In response to interest from users, JMP R&D has been hard at work implementing new features in the Process Screening platform that enable users to conduct environmental monitoring procedures using a variety of data sources. Applications include areas such as air quality monitoring, surface monitoring, and personnel monitoring, all of which have pharmaceutical applications. Enabling users to screen processes will help to prevent contamination of pharmaceutical products, ensuring that these products are safe for patient use. This feature scales well to data that includes many processes. The resulting report enables users to determine which processes contain data points that trigger various alarms and merit further analysis. In addition to pharmaceutical applications, this feature can be used to screen any process where an alert/action limit approach is appropriate for decision making. Users can specify custom alarm limits.
The purpose of this poster is to illustrate the key steps of the environmental monitoring procedure as it is implemented in JMP. The poster provides details on the screening approach, including explanations of what different screening alarms mean and how they are flagged in the report.
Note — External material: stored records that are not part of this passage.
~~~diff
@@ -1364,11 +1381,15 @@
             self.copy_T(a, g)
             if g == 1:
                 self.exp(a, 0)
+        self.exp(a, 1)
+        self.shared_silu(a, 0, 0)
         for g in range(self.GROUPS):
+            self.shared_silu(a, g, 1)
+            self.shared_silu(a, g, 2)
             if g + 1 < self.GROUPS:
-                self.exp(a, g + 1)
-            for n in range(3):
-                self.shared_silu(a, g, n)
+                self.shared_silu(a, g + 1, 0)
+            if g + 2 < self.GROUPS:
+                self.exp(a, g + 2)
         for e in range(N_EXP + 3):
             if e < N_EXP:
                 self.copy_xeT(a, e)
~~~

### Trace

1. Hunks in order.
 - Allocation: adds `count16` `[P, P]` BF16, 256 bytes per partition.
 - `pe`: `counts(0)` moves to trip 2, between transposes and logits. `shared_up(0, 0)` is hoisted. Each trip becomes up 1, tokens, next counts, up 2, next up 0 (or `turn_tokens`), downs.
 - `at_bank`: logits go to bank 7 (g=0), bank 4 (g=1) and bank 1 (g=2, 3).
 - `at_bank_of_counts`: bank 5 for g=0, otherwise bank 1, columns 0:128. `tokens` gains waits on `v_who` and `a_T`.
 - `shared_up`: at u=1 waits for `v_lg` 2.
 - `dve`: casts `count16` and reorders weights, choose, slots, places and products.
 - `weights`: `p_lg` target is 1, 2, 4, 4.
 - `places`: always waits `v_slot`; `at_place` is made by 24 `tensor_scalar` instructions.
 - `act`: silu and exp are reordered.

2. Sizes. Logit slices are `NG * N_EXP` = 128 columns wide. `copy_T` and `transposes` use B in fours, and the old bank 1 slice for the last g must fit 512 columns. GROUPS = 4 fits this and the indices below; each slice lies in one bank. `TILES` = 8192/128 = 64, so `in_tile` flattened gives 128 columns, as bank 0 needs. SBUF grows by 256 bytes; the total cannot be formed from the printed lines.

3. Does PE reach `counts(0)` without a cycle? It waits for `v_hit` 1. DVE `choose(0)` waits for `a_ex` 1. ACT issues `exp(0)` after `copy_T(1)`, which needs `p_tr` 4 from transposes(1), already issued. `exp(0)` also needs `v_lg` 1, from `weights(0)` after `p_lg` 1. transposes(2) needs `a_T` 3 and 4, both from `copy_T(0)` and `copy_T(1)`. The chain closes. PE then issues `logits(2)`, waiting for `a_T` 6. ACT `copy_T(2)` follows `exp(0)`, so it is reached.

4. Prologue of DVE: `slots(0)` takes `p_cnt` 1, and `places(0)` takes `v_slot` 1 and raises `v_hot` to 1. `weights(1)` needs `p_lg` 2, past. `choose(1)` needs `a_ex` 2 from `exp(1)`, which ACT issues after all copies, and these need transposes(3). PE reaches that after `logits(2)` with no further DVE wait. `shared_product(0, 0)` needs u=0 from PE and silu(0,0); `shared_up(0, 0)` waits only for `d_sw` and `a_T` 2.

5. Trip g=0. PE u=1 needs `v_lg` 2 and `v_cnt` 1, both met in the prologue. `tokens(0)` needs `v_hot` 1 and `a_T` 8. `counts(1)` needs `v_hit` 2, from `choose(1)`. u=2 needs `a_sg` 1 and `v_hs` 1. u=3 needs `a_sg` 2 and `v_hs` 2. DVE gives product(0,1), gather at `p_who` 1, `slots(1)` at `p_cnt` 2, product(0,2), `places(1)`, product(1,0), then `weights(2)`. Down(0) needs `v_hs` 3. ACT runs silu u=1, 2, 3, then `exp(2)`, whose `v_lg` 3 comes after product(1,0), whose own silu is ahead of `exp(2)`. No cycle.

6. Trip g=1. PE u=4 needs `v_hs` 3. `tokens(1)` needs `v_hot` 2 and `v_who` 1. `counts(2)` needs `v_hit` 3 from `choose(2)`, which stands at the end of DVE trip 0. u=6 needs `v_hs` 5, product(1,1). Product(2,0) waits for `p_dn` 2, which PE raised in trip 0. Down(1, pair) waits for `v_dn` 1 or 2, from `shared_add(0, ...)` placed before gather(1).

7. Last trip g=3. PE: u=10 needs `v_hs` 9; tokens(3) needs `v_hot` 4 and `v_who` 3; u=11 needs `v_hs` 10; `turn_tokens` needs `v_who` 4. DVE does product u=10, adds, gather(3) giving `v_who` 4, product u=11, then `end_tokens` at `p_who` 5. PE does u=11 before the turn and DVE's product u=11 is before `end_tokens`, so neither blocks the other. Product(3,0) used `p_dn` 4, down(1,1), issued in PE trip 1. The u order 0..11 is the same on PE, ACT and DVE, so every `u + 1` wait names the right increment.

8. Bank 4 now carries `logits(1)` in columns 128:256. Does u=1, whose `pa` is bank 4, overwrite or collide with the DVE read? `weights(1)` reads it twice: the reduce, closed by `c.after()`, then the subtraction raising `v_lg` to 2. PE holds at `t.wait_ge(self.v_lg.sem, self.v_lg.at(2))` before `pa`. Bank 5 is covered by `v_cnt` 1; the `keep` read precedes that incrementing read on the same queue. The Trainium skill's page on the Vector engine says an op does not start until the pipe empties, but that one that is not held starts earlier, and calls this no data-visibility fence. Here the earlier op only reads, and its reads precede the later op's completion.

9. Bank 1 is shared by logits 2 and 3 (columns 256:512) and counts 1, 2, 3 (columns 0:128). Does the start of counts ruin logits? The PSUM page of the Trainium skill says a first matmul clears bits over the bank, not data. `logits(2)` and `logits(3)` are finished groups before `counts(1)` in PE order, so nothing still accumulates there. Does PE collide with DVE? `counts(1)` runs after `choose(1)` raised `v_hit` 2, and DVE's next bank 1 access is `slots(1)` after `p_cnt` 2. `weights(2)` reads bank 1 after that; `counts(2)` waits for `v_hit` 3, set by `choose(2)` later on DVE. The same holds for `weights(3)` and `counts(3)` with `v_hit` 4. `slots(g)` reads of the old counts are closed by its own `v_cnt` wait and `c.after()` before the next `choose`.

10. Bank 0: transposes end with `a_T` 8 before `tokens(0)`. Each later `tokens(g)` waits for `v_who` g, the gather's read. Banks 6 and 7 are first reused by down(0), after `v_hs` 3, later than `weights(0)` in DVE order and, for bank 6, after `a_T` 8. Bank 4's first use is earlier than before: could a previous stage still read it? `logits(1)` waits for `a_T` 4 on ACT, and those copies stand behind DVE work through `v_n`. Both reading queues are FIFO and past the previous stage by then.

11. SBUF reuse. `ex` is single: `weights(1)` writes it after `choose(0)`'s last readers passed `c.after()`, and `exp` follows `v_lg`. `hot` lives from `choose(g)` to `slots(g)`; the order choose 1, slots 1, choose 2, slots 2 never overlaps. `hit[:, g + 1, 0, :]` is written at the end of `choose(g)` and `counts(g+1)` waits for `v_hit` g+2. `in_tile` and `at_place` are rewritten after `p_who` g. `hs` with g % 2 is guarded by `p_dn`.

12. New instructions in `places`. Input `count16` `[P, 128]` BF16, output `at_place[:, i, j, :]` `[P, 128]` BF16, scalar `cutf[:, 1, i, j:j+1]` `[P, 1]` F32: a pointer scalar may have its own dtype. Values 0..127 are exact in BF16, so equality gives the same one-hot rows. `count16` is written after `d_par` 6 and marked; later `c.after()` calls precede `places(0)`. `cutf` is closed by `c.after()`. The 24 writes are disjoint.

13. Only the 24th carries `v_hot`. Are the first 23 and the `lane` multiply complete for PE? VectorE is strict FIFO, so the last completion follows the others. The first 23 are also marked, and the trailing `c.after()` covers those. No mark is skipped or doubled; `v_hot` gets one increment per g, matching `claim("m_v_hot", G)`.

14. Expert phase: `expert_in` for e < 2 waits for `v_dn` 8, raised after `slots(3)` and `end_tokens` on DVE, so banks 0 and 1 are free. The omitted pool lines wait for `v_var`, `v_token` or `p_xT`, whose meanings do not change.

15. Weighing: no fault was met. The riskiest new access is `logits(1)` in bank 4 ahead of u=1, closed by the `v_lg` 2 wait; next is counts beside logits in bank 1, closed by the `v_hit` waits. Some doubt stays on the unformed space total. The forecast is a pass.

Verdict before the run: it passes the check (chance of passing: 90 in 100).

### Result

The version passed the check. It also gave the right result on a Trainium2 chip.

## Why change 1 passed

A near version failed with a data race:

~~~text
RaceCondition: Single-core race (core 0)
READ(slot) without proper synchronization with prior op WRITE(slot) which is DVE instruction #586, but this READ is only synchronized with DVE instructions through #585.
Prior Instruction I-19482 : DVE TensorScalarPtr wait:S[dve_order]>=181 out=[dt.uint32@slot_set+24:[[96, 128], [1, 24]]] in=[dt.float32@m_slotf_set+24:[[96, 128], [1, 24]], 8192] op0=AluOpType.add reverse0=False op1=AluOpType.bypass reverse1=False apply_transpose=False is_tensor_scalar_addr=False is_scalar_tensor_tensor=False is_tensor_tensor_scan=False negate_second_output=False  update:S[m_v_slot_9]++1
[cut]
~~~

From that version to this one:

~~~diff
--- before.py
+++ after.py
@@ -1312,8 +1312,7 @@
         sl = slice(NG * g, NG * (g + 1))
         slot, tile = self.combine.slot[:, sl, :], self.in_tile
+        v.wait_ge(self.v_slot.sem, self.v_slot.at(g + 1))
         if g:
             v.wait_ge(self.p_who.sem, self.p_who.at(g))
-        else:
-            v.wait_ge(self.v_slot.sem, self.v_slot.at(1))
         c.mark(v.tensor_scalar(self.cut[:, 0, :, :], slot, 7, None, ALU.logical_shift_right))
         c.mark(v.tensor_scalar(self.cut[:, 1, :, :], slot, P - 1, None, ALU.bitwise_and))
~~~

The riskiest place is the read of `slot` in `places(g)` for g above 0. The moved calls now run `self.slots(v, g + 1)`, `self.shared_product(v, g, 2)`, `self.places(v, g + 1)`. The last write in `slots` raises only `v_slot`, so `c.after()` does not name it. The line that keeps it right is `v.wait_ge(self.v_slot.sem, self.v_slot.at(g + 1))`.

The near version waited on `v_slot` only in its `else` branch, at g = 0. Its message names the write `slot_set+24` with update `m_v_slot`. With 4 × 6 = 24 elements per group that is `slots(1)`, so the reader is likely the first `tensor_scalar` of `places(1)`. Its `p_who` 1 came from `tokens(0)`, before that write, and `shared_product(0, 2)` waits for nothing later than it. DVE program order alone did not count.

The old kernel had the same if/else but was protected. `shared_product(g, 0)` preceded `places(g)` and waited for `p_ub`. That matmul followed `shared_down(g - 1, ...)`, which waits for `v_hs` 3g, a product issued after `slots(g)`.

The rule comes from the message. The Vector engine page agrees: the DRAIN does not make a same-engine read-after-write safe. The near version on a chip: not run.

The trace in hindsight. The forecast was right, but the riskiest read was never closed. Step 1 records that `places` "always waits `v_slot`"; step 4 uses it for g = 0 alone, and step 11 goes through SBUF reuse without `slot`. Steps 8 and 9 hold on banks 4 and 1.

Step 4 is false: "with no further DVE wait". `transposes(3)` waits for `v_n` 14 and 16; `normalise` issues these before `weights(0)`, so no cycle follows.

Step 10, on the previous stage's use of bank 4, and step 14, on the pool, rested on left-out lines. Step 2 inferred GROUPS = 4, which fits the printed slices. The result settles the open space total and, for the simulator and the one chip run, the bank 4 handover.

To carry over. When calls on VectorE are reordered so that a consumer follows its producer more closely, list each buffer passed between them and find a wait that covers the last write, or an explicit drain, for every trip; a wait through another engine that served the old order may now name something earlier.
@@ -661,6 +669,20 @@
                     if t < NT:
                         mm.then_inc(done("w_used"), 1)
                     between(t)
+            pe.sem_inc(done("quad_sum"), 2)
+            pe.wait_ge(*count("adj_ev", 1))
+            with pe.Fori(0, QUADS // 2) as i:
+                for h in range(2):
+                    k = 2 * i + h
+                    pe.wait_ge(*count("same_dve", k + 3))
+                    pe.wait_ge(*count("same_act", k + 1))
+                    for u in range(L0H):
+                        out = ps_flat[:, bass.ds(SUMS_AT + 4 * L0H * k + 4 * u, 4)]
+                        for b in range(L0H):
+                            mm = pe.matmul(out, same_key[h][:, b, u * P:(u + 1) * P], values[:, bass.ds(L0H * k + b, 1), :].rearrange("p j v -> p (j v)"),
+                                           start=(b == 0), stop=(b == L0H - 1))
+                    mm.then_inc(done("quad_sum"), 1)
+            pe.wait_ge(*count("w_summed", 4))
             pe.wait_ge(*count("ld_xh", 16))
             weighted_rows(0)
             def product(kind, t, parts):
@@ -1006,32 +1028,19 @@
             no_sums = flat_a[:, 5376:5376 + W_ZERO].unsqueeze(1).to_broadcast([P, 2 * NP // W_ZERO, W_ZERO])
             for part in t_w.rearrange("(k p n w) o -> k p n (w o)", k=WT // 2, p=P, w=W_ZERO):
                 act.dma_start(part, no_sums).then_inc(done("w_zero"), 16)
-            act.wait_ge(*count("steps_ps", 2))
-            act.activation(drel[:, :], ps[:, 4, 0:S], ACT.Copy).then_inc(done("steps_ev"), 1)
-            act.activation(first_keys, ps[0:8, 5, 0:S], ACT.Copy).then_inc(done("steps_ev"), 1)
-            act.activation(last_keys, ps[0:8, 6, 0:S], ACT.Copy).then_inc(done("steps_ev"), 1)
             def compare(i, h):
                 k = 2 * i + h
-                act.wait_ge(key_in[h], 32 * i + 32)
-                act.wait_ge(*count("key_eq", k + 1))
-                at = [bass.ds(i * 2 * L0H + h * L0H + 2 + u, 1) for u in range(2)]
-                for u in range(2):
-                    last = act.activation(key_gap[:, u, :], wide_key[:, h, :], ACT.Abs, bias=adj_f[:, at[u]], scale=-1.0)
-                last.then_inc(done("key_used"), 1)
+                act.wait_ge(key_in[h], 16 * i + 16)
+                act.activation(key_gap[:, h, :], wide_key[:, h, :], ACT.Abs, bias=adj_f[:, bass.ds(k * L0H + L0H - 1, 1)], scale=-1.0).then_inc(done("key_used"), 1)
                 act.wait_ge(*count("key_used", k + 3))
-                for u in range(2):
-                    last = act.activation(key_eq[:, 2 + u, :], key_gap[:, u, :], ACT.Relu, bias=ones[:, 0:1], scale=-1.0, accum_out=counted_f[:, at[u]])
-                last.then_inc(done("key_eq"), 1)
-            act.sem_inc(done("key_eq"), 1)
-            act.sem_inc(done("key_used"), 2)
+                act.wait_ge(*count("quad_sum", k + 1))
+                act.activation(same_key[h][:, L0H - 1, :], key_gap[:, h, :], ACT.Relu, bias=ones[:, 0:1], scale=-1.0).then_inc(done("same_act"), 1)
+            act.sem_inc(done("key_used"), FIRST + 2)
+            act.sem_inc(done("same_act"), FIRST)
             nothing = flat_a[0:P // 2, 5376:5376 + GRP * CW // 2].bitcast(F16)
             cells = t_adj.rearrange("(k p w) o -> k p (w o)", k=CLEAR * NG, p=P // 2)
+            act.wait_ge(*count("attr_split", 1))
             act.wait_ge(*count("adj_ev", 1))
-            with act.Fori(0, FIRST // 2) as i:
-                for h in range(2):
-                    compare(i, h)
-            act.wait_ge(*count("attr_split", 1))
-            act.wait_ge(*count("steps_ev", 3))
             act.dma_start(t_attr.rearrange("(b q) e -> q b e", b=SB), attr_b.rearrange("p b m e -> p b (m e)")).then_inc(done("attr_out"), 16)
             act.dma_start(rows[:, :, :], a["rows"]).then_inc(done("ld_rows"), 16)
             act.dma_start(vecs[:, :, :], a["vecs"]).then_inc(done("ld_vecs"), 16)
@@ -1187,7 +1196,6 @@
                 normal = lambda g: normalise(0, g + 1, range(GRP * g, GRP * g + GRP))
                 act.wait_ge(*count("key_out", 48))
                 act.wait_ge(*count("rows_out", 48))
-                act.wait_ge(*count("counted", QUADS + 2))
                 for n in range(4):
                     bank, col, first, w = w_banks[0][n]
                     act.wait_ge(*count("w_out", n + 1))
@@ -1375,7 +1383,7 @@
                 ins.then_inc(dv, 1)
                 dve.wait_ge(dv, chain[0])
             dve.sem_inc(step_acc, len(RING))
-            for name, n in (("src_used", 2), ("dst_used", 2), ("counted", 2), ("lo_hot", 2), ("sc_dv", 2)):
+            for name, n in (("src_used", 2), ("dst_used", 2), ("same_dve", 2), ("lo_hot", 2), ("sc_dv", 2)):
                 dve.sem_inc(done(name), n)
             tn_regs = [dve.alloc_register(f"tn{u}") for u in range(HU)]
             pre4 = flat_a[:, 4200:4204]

In addition, this poster highlights how the approach differs for count, non-negative continuous, and proportional data. It also includes examples of these approaches as they are applied to data and a discussion of results. Examples include simulated cases related to defect screening for component manufacturing and environmental monitoring, among others.

Hi, I'm David Elsheimer. I am a research statistician tester at JMP, and I did some of the testing numerical validation work on the environmental monitoring features that we put into JMP 19. These are a series of new features that we put into the process screening platform. They come in the form of what we term in the documentation as non-normal chart types. These consist of the count charts, non-negative continuous charts, and proportion charts that you will see as options in the process. Screening platform in JMP 19.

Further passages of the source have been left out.